Settling Time and Half-Voltage Time

t_settle = 5 × τ    (99.3% of final value)
t_half = τ × ln(2) ≈ 0.6931 × τ    (50% of final value)

Energy

W_C = ½ × C × V_final²    [joules stored at steady state]
W_R_pulse = ½ × C × (V_final − V_initial)²    [joules in R per transient event]
P_R_avg = W_R_pulse × f_cycle    [W, when cycle frequency provided]

First-Order RC Cutoff Frequency

f_c = 1 / (2π × R × C) = 1 / (2π × τ)    [Hz]

Bleed Resistor Discharge

τ_bleed = R_bleed × C
t_to_50V = τ_bleed × ln(V_start / 50)    if V_start > 50 V
P_bleed = V_start² / R_bleed    [continuous dissipation]

Design Verification (when target τ provided)

deviation = (τ − τ_target) / τ_target × 100    [%]
C_needed = τ_target / R    (keep R fixed)
R_needed = τ_target / C    (keep C fixed)

With tolerances:
τ_min = R × (1 − R_tol%) × C × (1 − C_tol%)
τ_max = R × (1 + R_tol%) × C × (1 + C_tol%)

Variables

Variable Meaning Unit
R Effective charging-path resistance Ω
C Capacitance F
V DC supply voltage V
τ Time constant (R×C) s
V_final Final capacitor voltage V
I_peak Peak current at switch closure A
t_settle 5τ settling time s
t_half τ·ln(2) half-voltage time s
W_C Energy stored at steady state J
W_R_pulse Resistor pulse energy per transient J
f_c First-order RC cutoff frequency Hz

What Is the RC Time Constant

The RC time constant τ is the single number that describes how fast voltage on a capacitor in a series resistor-capacitor circuit responds to a change in applied voltage.
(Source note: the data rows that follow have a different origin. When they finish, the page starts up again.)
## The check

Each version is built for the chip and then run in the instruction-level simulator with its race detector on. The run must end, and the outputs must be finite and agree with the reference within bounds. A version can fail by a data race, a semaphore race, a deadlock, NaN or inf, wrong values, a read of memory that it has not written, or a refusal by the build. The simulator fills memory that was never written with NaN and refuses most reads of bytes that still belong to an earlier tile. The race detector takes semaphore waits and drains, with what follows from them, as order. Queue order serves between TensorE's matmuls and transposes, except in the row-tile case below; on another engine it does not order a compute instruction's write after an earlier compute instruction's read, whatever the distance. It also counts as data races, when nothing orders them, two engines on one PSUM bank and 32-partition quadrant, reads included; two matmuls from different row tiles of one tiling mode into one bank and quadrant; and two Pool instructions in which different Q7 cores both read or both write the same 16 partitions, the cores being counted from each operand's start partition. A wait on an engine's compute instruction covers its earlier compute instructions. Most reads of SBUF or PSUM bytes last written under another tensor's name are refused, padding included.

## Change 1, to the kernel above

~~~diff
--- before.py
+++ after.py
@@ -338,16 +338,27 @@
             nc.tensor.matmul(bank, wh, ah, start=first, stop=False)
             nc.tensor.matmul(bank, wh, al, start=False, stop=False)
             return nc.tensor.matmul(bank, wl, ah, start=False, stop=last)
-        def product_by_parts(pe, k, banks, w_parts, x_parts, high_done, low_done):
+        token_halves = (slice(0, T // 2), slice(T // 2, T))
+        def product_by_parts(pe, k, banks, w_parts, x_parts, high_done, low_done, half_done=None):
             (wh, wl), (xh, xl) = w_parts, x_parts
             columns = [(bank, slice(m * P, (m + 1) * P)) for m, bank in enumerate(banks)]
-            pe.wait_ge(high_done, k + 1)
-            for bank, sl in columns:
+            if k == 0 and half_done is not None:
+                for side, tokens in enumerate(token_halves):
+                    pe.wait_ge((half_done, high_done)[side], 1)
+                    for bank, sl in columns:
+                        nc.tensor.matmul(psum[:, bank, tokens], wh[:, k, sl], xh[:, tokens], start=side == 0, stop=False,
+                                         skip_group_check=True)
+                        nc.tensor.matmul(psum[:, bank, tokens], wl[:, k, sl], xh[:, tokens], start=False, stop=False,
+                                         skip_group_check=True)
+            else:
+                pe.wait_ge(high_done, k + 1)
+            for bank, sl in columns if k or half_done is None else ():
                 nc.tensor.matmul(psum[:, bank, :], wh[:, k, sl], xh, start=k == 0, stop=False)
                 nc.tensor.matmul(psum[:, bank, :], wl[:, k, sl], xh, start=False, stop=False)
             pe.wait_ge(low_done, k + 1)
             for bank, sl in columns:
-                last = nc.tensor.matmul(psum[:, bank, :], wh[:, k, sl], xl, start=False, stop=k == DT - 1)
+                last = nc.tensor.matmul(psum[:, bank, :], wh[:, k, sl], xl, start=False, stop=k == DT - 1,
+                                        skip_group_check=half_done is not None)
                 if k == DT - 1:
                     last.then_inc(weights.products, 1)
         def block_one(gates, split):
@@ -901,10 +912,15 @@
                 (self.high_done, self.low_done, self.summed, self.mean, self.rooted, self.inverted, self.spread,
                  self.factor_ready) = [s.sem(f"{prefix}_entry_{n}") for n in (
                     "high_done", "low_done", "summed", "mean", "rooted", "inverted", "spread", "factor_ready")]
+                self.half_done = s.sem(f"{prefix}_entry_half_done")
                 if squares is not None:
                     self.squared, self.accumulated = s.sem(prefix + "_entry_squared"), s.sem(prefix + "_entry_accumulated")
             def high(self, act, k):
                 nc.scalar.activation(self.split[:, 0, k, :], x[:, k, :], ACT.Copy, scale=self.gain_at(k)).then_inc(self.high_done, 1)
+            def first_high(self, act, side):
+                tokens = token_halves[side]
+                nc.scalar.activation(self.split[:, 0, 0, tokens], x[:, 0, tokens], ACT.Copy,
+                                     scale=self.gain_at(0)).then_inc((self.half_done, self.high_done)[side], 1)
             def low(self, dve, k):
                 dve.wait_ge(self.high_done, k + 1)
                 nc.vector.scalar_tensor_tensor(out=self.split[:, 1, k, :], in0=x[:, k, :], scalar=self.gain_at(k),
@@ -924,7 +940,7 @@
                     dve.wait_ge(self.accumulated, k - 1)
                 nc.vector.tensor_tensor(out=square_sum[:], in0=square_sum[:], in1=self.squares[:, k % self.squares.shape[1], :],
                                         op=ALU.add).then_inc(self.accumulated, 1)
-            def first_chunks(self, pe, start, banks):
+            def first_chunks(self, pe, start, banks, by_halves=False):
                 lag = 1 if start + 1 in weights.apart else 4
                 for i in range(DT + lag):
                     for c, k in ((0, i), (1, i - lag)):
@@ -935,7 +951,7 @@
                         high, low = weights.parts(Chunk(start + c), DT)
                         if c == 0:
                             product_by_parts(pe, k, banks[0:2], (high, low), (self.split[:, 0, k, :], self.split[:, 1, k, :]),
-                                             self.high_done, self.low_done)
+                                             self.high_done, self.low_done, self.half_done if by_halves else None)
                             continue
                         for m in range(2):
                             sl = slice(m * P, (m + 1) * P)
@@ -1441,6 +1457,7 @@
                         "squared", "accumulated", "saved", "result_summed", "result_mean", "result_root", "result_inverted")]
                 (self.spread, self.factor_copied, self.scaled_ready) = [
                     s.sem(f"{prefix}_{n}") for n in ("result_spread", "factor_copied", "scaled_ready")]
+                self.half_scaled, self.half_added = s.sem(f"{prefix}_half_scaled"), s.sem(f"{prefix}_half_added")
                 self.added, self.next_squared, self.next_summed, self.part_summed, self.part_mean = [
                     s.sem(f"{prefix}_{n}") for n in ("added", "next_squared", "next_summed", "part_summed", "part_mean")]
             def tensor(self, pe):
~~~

Defined as τ = R × C, it has units of seconds because the ohm multiplied by the farad gives seconds — Ω·F = (V/A)·(A·s/V) = s.

The physical reason τ exists is that a capacitor opposes changes in voltage across its terminals. When a DC source is applied through a resistor, the capacitor cannot jump instantly to V — charging current must flow, and the current is limited by R. As the capacitor charges, the voltage across R drops, the current drops, and the rate of charge slows. Voltage approaches the supply asymptotically rather than reaching it instantly. The exponential time scale is governed entirely by R × C.
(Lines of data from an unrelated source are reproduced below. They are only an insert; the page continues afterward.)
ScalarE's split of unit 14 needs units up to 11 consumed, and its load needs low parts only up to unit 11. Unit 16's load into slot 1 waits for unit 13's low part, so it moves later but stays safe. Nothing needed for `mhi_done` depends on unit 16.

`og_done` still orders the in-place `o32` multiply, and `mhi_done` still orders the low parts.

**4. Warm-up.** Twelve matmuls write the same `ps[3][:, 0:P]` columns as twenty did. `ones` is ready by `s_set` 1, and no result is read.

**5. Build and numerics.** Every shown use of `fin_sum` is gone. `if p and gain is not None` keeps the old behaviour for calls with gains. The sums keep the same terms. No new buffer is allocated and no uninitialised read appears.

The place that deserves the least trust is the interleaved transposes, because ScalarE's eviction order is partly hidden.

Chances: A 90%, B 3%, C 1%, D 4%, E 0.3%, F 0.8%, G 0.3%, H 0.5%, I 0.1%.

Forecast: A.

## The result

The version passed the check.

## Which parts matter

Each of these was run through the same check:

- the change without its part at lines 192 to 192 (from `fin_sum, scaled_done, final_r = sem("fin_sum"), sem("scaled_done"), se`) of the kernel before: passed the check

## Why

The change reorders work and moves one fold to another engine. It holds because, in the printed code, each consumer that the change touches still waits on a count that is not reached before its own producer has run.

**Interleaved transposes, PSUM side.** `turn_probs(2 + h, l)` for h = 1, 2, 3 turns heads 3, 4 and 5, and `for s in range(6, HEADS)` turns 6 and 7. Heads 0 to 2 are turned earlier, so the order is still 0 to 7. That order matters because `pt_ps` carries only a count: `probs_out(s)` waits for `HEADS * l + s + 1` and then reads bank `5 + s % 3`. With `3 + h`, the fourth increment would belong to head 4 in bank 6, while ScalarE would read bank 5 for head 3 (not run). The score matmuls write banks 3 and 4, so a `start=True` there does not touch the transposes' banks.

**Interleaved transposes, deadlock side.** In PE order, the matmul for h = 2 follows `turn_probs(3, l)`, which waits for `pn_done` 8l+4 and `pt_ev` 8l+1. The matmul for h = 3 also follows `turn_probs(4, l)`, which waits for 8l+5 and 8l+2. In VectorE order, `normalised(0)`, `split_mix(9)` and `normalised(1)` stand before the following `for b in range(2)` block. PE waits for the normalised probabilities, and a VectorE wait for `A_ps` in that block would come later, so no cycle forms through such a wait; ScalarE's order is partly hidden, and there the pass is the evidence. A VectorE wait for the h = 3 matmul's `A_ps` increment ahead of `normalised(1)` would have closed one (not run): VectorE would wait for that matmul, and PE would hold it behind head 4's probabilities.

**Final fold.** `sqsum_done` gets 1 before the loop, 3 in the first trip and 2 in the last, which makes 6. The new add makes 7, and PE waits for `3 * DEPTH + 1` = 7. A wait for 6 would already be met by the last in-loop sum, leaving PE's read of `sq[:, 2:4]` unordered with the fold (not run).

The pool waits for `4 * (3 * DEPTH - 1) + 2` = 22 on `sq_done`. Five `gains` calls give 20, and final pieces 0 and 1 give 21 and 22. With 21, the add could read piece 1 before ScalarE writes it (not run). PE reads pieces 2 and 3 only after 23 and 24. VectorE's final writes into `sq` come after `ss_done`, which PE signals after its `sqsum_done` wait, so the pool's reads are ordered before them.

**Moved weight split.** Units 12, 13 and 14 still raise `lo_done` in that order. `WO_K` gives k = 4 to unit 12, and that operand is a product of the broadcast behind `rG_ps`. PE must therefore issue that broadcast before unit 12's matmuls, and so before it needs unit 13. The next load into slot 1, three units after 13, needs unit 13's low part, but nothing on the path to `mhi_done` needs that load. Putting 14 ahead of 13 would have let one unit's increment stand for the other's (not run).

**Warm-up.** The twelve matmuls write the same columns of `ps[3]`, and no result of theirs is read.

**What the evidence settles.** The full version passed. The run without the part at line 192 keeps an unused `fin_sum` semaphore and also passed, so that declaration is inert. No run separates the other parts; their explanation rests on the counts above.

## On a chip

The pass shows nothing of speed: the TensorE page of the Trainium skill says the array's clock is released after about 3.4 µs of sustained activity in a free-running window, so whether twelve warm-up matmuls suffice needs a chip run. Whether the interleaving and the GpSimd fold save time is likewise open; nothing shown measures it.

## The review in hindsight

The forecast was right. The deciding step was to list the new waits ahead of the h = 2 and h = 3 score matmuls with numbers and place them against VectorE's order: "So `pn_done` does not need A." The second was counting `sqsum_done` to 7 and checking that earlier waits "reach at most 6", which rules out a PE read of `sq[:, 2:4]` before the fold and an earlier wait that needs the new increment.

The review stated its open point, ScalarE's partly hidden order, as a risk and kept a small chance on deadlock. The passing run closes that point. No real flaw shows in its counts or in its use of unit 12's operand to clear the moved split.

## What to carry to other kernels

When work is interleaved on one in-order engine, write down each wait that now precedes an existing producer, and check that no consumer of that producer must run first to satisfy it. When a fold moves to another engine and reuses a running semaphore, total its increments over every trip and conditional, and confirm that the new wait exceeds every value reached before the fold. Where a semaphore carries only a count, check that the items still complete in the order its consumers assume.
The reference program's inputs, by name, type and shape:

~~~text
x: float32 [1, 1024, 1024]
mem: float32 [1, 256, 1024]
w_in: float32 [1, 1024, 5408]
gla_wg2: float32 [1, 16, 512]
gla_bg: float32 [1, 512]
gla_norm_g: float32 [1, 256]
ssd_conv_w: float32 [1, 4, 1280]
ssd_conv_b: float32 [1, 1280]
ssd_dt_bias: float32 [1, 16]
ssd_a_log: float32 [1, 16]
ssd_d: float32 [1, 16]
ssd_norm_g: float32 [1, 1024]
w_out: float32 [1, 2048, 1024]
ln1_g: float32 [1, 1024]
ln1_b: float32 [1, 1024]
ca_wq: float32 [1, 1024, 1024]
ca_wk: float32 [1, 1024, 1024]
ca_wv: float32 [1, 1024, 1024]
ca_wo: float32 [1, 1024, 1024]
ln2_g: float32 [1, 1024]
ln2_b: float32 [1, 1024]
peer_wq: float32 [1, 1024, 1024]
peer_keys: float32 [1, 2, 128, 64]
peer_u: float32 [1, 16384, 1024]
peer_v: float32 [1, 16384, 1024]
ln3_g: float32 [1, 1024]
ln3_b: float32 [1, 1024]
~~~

After one time constant, voltage reaches 63.2% of its final value. After five time constants, 99.3% — the conventional engineering threshold for 'settled.' The same τ governs both charge and discharge transients. A 100 nF capacitor charged through 1 kΩ has τ = 100 μs; it reaches 99.3% of supply in 500 μs and discharges back to 0.7% of initial in the same 500 μs.

The capacitor stores energy W_C = ½·C·V² in its electric field at steady state. A 1000 μF bulk filter capacitor charged to 400 V stores 80 J — enough to deliver a hazardous shock long after the power is off. This is the safety reason for bleed resistors and discharge warning labels on high-voltage equipment.
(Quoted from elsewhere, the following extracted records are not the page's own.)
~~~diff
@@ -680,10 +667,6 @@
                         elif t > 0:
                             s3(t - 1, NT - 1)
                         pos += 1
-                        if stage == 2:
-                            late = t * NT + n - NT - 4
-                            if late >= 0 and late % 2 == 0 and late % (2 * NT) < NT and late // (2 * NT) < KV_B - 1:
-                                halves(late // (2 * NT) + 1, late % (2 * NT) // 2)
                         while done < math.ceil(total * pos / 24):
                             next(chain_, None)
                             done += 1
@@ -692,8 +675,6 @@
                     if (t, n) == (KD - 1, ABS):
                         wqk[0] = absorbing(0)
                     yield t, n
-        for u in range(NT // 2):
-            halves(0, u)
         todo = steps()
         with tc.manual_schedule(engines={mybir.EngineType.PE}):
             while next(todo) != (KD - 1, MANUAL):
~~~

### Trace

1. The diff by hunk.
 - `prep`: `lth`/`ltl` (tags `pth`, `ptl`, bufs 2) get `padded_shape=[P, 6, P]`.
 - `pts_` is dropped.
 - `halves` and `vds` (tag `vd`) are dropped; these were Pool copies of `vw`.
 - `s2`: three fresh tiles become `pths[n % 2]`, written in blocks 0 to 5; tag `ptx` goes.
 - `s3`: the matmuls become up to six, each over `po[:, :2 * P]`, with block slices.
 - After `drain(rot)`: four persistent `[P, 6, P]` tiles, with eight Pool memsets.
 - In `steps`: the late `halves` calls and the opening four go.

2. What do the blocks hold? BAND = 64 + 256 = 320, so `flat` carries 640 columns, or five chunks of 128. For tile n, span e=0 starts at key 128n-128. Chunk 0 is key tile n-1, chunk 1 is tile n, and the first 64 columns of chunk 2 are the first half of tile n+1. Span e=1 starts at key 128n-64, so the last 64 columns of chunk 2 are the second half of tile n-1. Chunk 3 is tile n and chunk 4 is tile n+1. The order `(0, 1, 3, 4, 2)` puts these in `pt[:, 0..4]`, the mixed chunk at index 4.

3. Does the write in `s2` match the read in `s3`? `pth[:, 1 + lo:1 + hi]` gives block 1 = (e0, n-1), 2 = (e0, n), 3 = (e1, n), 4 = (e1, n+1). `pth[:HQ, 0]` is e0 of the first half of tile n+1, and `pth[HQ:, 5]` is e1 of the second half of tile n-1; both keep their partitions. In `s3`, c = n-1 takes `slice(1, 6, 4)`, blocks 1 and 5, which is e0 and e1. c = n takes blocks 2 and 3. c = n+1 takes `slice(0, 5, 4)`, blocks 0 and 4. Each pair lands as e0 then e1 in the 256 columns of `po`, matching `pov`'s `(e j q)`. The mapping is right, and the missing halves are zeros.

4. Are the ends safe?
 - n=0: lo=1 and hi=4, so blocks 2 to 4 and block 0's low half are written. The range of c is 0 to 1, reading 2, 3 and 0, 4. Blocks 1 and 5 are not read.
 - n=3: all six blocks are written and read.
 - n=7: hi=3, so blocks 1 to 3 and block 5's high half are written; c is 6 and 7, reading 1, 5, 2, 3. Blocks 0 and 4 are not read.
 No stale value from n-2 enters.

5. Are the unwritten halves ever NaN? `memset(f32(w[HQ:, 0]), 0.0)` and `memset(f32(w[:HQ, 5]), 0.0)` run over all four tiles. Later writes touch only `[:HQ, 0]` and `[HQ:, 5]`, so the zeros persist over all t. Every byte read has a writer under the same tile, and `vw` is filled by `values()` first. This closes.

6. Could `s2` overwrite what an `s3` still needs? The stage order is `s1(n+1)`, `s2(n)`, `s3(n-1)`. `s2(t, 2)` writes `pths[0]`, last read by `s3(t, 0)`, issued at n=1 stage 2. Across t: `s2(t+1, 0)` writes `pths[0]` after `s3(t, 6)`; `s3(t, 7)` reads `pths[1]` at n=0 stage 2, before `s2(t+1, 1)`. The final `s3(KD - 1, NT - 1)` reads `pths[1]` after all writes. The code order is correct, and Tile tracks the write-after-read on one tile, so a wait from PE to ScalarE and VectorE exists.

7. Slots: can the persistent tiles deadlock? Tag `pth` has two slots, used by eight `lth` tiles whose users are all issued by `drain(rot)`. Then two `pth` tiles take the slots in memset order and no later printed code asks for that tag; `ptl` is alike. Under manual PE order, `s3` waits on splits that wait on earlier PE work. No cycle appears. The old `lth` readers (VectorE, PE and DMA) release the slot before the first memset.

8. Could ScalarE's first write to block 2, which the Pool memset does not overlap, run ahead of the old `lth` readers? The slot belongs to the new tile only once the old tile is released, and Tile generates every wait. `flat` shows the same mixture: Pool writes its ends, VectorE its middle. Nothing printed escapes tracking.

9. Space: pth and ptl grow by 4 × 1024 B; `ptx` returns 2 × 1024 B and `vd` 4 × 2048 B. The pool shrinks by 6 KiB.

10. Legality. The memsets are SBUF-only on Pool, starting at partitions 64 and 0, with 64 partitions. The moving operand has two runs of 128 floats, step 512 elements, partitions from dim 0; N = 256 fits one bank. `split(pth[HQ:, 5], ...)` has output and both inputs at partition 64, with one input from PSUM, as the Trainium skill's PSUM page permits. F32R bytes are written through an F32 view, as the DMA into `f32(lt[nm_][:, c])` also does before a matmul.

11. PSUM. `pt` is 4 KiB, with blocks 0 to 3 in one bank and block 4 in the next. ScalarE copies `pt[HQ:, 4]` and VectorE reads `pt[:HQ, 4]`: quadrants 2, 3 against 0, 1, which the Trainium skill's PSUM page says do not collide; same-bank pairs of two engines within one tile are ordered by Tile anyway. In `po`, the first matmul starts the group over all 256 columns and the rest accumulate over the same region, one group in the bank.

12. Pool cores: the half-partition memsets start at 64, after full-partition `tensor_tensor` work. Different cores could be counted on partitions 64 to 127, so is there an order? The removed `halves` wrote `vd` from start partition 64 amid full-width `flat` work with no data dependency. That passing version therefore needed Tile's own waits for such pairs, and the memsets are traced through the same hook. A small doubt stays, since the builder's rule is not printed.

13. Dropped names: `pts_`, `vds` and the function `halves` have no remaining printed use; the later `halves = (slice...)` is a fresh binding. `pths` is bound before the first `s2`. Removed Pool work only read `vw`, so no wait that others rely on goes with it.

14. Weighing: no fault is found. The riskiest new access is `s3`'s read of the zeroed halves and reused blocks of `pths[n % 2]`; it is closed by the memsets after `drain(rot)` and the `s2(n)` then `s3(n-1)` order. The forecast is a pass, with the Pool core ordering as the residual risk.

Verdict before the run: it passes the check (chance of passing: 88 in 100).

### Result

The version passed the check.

For very short time constants (τ < 1 μs), the practical limit is component parasitic inductance, trace impedance, and capacitor ESR — the ideal R·C math becomes an approximation. For very long time constants (τ > 1 hour), the most common cause is a unit-entry mistake.

How to Calculate RC Time Constant

The RC time constant requires only two values: resistance in ohms and capacitance in farads.

τ = R × C    [seconds]

Sub-unit shortcuts (results in clean prefix units):

R × C Gives τ in
Ω × F s
kΩ × μF ms
kΩ × nF μs
MΩ × μF s
MΩ × nF ms

For a 10 kΩ resistor with a 1 μF capacitor: τ = 10 × 1 = 10 ms (using the kΩ × μF shortcut). For a 100 Ω resistor with a 1000 μF bulk cap: τ = 100 × 1000 = 100,000 μs = 100 ms.

Capacitor Charge Time Formula

For a capacitor charging from V_initial toward V_supply through R, voltage at time t follows:

v_C(t) = V_supply + (V_initial − V_supply) × e^(−t/τ)

When charging from zero (V_initial = 0), this simplifies to:

v_C(t) = V_supply × (1 − e^(−t/τ))

Key benchmarks during charge from zero:

Time Voltage (% of V_supply) Remaining
63.2% 36.8%
86.5% 13.5%
95.0% 5.0%
98.2% 1.8%
99.3% 0.7%

To find the time to reach a specific threshold V_threshold from zero:

t = −τ × ln(1 − V_threshold / V_supply)

For 555 timers and Schmitt triggers at 2/3 V_supply: t = τ × ln(3) ≈ 1.099τ.

Capacitor Discharge Time Formula

For a capacitor discharging from V_initial through R toward zero:

v_C(t) = V_initial × e^(−t/τ)

After one time constant the cap retains 36.79% of initial voltage. After 5τ it retains 0.67%.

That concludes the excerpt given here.